W sieci ogromną popularnością cieszą się publikacje i filmy krążące wokół tematu: Co robią biedni ludzie, by uznano ich za bogatych? To oczywiście ogólne określenie, w którym mieści się szereg zachowań ludzi, którym daleko do milionerów, ale którzy chcą sprawiać wrażenie dobrze sytuowanych. Tym sposobem popełniają szereg błędów, dzięki którym jak na dłoni widać, że tylko pozują na bogatych. Jesteście ciekawi, o czym mowa? Dzisiaj porozmawiamy o ubraniach!
Luksusowe marki naciągające klasę średnią na pieniądze
Wyobrażacie sobie Elona Muska w koszulce z wielkim napisem Gucci na klacie? No właśnie. Dlaczego więc panowie, którzy chcą pokazać swój status, obwieszają się metkami od stóp do głów? Oczywiście panie robią tak samo. Torebka Louis Vuitton to obowiązek! Tymczasem przez obwieszanie się metkami ludzie pokazują tylko, że chcą wydawać się bogaci, ale zwykle nie są.
Najsmutniejszy jest fakt, że firmy odzieżowe doskonale wykorzystują tę ludzką słabość. Człowiek zbiera pieniądze kilka miesięcy na buty Tommy’ego Hilfigera, czy na torebkę Louis Vuitton. Tymczasem okazuje się, że są to rzeczy gorszej jakości, specjalnie projektowane dla klasy średniej. Torebki jednej z najbardziej luksusowych marek na świecie kosztują kilkadziesiąt tysięcy. Przy takiej kwocie cena 3000 zł wydaje się nieporozumieniem. Tymczasem to przemyślany zabieg. Luksusowe marki poszerzają w ten sposób grono swoich odbiorców.

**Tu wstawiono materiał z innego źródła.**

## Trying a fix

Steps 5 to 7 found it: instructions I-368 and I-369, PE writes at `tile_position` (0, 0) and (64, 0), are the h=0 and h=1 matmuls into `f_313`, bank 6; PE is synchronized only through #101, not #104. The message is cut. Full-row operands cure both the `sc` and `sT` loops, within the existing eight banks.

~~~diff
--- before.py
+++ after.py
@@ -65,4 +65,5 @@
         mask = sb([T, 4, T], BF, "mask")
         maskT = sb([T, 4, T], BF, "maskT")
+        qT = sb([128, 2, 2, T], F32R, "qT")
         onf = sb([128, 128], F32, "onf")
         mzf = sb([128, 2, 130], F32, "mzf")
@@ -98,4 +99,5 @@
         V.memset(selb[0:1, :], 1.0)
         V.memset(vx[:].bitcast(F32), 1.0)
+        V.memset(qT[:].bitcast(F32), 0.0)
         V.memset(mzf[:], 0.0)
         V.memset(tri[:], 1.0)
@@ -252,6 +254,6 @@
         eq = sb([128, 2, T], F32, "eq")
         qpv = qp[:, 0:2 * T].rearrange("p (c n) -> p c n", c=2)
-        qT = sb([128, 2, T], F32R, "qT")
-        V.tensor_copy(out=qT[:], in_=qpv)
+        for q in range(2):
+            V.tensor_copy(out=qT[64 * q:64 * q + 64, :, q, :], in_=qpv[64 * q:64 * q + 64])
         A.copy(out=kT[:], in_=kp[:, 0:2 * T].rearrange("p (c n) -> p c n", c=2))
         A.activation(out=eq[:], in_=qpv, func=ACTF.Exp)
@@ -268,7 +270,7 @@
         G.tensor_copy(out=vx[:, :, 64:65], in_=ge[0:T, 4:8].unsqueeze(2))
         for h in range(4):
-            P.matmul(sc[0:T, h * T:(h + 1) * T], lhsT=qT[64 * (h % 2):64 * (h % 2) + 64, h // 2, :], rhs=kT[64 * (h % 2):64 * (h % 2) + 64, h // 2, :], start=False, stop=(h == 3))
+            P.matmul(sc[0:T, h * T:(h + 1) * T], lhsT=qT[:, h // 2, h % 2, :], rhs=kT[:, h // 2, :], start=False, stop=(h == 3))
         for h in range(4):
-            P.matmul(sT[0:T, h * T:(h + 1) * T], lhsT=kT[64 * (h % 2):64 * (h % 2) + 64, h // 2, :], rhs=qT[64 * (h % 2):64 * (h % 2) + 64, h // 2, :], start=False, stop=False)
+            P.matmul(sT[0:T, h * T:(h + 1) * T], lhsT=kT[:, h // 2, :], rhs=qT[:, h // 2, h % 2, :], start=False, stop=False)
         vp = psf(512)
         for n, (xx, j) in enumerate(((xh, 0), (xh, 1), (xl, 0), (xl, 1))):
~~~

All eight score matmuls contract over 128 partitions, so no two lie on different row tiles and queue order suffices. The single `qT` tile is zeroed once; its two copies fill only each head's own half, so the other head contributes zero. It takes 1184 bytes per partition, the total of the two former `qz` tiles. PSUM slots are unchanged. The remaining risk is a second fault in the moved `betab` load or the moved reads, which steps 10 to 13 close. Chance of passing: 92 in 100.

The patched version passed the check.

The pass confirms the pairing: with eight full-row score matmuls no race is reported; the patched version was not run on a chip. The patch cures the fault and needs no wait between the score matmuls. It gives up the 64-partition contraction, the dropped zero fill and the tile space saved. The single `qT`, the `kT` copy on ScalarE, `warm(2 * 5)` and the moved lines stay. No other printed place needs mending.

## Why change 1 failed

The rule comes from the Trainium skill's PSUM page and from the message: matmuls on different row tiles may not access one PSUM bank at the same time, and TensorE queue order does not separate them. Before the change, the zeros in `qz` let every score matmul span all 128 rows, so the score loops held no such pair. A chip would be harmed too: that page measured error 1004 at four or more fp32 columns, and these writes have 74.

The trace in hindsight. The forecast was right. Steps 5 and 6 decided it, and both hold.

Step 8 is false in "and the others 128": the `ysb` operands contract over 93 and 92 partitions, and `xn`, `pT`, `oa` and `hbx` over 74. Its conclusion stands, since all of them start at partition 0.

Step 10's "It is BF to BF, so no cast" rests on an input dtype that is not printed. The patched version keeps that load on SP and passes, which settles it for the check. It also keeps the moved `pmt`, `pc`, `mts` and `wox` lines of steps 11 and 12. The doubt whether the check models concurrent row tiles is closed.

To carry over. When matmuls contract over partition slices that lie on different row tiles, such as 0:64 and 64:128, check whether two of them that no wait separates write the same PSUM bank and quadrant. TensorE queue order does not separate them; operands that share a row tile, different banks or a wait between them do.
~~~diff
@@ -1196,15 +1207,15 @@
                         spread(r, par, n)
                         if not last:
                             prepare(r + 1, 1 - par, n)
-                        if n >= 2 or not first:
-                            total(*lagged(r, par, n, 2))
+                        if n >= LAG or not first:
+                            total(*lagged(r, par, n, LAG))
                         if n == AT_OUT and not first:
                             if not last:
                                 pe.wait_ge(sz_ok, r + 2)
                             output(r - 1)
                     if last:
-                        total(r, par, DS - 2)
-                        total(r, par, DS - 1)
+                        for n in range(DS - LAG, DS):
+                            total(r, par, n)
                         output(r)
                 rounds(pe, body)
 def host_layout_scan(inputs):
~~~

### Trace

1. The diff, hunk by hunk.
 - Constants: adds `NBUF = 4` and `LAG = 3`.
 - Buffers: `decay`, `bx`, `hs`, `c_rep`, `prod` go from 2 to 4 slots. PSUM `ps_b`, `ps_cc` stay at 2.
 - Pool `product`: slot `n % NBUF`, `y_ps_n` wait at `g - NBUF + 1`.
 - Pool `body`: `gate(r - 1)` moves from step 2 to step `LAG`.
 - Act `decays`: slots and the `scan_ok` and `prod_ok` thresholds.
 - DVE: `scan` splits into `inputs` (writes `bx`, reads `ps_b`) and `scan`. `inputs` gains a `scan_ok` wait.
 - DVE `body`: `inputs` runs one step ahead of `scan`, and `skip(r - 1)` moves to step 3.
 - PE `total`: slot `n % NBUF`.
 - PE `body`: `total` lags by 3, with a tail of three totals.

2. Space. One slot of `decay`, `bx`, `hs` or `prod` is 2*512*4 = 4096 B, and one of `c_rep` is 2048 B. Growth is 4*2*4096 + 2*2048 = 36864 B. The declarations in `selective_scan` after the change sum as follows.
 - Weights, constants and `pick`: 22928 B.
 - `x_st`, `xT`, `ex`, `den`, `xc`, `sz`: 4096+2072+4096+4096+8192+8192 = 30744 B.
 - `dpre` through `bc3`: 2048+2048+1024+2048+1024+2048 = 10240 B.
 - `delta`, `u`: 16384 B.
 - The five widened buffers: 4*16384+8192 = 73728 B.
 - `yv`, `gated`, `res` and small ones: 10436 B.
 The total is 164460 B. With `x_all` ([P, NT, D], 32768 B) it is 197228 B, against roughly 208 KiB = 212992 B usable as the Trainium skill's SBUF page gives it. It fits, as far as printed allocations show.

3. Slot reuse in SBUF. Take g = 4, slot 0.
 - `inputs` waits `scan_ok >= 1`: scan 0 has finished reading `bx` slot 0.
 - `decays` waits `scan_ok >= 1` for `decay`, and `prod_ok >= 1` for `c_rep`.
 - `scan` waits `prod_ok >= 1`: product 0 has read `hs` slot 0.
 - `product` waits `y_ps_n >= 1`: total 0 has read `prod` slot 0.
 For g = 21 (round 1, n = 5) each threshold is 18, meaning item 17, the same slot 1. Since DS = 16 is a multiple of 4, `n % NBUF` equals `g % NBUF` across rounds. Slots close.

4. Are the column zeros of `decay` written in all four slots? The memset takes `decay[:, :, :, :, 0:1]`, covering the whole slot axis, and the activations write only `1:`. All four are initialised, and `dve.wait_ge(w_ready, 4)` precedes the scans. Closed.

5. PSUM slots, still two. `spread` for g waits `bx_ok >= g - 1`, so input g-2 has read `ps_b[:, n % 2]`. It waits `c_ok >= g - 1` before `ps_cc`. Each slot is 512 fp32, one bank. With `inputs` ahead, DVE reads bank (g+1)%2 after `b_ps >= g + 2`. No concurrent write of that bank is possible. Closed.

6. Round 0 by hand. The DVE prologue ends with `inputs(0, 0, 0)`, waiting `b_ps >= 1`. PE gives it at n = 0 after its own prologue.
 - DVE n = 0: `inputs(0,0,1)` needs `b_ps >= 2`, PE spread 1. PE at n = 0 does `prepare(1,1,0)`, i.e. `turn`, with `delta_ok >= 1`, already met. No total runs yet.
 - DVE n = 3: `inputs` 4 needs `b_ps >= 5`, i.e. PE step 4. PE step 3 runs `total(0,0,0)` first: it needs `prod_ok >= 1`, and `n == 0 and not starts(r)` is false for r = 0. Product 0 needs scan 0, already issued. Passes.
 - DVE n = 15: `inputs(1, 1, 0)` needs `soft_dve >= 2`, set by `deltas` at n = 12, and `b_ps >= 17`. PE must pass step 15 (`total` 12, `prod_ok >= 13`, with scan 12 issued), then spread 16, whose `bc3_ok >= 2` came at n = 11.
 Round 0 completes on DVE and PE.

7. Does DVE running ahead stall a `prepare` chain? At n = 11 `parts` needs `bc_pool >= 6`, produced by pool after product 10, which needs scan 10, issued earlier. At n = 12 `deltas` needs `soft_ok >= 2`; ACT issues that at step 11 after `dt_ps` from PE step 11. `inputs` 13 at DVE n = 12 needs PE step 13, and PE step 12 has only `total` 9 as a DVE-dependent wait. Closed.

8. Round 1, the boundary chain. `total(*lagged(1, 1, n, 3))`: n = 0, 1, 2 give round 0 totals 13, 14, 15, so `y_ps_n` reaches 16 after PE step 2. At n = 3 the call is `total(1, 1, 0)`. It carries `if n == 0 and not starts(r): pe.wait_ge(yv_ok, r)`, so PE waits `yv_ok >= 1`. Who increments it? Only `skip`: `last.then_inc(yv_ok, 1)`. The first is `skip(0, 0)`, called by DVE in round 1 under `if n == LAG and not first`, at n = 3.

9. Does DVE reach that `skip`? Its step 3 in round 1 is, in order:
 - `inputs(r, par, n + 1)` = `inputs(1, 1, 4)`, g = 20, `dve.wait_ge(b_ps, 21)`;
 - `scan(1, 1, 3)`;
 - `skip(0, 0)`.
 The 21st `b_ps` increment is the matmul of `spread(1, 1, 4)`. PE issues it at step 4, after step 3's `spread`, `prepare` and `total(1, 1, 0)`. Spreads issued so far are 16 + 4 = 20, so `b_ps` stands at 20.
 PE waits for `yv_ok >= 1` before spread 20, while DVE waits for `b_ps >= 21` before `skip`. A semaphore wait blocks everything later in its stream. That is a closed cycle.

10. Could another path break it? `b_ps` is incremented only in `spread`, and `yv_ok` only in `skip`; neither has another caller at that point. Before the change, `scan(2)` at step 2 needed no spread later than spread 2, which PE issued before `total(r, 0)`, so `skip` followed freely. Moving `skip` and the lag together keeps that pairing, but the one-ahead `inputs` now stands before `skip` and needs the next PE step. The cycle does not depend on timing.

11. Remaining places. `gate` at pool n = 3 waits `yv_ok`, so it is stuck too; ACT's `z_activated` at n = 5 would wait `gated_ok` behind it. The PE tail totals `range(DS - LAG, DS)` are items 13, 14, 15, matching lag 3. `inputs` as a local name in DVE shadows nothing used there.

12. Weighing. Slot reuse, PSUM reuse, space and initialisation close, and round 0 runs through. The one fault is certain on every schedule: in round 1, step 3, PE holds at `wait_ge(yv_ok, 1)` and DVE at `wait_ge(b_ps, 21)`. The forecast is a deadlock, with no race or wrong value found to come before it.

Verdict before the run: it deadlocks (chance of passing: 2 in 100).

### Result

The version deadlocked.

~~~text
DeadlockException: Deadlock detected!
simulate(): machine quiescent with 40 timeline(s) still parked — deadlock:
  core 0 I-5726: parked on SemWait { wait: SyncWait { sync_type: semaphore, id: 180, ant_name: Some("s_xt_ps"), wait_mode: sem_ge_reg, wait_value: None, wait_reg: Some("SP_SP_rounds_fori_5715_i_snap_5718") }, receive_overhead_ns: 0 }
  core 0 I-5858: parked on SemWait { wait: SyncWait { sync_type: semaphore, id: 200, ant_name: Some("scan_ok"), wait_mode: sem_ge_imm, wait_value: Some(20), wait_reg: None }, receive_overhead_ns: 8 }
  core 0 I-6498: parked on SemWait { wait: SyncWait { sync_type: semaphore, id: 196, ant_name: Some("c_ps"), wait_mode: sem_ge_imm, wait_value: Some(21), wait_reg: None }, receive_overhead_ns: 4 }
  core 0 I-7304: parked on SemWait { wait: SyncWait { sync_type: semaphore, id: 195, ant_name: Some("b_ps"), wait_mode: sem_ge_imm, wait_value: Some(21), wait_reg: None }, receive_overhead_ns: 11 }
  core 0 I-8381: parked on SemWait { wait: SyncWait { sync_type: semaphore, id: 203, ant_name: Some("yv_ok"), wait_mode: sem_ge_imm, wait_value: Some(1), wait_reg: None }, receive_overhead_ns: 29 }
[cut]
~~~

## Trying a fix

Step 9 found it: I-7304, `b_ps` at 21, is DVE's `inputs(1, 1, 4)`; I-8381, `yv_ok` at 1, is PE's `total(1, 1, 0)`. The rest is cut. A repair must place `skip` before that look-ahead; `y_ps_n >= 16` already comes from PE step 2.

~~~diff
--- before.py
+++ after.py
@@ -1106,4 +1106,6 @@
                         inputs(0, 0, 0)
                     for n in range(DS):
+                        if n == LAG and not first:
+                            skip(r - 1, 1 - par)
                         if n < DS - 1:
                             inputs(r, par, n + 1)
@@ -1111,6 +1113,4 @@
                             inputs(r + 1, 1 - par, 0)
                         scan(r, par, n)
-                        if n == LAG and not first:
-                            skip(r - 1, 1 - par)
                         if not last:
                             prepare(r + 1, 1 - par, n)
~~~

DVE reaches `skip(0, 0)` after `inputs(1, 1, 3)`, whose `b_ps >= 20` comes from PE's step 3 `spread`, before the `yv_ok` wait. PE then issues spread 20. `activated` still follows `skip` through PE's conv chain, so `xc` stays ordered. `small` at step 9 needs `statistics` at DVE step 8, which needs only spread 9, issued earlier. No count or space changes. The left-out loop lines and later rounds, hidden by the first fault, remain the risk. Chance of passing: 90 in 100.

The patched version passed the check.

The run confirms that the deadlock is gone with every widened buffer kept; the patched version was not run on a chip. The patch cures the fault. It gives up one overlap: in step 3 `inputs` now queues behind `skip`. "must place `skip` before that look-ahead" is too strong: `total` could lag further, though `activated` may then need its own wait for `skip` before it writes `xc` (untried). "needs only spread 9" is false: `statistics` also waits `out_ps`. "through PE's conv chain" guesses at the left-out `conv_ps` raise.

Ludzie naprawdę bogaci stawiają na wygodę i nie muszą niczego udowadniać
W publikacjach, które oglądaliśmy, powtarzało się stwierdzenie, że bogaci ludzie stawiają na wygodę i bezpieczeństwo. Ich samochody nie będą zatem najbardziej okazałe, ale z pewnością najwygodniejsze i super bezpieczne. Podobnie jest z ubraniami. Po co milionerce krzykliwy sweterek z poliestru znanej marki, jak może kupić sobie kaszmirowy sweter producenta, którego nie spotkamy w żadnym centrum handlowym.
Jaki stąd wniosek dla nas? Nie warto tracić swojego czasu i pieniędzy na to, by coś udowadniać obcym ludziom.